Using the listing that follows, filter out every line lacking the string "einsum" and return the rest.

> **Data for the task**
————

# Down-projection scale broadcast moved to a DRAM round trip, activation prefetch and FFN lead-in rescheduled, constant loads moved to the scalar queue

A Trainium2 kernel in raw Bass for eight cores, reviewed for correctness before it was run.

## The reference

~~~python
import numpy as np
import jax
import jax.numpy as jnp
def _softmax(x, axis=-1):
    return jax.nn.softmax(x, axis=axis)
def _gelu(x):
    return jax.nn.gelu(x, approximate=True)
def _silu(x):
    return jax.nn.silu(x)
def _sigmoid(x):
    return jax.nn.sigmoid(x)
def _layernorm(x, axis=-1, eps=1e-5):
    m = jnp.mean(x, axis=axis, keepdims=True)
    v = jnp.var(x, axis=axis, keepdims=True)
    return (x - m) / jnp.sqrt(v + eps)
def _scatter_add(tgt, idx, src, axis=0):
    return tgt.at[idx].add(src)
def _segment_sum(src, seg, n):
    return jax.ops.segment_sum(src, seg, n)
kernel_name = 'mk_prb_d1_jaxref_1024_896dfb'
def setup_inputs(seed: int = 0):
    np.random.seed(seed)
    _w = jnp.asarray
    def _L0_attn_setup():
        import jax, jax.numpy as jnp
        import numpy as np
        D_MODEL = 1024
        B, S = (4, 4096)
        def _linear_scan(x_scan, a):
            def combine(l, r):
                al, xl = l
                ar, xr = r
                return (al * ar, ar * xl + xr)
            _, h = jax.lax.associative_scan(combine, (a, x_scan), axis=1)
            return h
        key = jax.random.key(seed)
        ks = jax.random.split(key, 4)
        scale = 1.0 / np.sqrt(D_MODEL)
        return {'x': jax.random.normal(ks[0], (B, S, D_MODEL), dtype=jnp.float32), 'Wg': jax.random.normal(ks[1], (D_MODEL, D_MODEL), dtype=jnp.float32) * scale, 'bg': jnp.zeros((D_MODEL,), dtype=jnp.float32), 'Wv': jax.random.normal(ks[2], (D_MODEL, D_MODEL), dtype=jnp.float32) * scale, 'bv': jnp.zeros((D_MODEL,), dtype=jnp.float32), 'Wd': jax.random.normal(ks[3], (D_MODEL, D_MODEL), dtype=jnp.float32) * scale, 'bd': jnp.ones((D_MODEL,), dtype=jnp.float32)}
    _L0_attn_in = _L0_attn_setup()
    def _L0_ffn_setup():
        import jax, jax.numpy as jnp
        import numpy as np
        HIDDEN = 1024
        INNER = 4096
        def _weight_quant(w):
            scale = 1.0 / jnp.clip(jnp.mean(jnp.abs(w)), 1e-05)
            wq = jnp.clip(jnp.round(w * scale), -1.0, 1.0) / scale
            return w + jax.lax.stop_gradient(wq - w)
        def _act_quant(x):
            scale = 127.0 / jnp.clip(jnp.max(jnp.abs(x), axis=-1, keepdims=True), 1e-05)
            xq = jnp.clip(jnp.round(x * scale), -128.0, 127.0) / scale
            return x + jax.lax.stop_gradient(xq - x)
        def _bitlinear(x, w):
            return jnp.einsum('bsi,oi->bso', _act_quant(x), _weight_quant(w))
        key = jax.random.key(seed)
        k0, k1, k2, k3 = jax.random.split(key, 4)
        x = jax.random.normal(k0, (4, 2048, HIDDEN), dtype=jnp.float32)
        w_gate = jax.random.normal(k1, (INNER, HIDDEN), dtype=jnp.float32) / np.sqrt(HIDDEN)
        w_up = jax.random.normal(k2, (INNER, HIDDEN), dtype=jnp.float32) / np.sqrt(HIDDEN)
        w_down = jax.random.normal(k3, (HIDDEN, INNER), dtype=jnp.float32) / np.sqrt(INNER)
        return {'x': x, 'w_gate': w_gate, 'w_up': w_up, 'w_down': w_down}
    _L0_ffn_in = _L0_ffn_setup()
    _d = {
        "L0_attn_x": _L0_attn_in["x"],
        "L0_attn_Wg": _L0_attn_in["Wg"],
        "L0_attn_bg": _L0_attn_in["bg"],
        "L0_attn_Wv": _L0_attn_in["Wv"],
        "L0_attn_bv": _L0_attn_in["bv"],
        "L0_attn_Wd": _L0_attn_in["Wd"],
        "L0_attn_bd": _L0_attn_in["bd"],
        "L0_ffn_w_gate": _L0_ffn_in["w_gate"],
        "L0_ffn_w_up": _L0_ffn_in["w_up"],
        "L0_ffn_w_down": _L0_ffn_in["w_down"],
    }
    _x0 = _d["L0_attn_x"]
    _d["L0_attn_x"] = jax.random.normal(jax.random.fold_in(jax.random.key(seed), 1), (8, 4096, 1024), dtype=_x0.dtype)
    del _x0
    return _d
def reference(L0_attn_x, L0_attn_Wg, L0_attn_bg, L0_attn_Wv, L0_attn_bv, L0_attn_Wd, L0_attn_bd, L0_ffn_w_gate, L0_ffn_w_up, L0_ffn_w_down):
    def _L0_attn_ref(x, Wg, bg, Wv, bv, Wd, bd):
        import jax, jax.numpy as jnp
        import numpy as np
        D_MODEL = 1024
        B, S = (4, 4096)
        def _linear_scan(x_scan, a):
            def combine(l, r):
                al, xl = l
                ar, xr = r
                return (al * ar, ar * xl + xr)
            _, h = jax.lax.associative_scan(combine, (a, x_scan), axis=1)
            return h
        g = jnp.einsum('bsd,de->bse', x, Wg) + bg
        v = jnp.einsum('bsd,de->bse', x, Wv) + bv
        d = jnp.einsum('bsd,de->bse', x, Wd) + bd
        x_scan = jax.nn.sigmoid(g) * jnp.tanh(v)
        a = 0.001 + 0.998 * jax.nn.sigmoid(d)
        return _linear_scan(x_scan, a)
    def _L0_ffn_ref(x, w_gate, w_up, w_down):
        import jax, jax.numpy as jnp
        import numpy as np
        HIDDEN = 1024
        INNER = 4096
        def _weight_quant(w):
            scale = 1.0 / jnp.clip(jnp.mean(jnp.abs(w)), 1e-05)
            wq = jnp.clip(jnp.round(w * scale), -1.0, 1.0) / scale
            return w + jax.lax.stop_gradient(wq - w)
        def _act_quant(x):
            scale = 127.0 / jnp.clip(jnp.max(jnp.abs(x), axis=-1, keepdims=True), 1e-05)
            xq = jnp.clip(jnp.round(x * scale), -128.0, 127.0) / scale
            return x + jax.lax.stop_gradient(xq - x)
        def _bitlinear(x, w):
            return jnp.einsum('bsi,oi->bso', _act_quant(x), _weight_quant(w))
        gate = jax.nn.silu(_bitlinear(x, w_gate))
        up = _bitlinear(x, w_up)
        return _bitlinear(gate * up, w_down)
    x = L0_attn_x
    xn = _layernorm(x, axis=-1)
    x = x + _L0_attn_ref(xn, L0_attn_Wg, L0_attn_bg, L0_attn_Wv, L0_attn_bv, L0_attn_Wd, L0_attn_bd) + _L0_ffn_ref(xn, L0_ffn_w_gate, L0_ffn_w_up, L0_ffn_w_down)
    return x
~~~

————

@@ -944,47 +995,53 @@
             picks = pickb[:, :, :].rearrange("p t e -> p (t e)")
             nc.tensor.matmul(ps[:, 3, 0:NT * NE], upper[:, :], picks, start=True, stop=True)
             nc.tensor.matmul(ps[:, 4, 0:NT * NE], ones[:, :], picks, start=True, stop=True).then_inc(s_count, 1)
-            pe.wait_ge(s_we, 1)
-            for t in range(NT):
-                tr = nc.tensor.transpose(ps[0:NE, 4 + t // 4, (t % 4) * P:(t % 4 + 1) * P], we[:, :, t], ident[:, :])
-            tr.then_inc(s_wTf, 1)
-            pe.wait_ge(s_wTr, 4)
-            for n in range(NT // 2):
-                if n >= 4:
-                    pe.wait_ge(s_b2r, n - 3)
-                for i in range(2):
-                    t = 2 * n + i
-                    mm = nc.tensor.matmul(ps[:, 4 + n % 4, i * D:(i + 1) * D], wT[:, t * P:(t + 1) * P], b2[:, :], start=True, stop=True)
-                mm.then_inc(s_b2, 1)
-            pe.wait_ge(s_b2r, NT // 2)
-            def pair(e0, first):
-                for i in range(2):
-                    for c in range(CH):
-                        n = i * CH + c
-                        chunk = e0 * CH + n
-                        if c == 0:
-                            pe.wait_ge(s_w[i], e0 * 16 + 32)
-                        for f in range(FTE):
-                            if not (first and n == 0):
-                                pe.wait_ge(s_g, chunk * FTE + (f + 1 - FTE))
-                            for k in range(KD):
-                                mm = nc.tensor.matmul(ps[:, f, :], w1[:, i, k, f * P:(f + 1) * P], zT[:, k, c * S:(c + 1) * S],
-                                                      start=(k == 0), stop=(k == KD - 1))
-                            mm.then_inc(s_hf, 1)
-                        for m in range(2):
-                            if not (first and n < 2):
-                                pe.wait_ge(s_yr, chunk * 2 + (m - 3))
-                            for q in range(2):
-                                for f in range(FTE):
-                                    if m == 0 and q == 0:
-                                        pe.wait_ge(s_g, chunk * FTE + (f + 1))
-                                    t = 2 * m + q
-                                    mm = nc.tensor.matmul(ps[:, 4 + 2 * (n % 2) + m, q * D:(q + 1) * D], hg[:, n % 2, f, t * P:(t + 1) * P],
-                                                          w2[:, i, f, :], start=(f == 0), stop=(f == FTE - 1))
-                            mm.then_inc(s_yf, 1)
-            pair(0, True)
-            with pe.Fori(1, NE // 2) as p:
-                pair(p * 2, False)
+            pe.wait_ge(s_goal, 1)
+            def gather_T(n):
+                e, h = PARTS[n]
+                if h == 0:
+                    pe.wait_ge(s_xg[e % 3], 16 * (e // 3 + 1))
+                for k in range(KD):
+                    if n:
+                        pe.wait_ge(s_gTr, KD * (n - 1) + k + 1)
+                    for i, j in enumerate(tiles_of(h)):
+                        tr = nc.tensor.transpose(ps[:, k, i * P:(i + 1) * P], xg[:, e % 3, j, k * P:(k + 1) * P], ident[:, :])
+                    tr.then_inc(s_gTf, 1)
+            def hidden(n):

————

> **Solution to this problem**
            return jnp.einsum('bsi,oi->bso', _act_quant(x), _weight_quant(w))
        g = jnp.einsum('bsd,de->bse', x, Wg) + bg
        v = jnp.einsum('bsd,de->bse', x, Wv) + bv
        d = jnp.einsum('bsd,de->bse', x, Wd) + bd
            return jnp.einsum('bsi,oi->bso', _act_quant(x), _weight_quant(w))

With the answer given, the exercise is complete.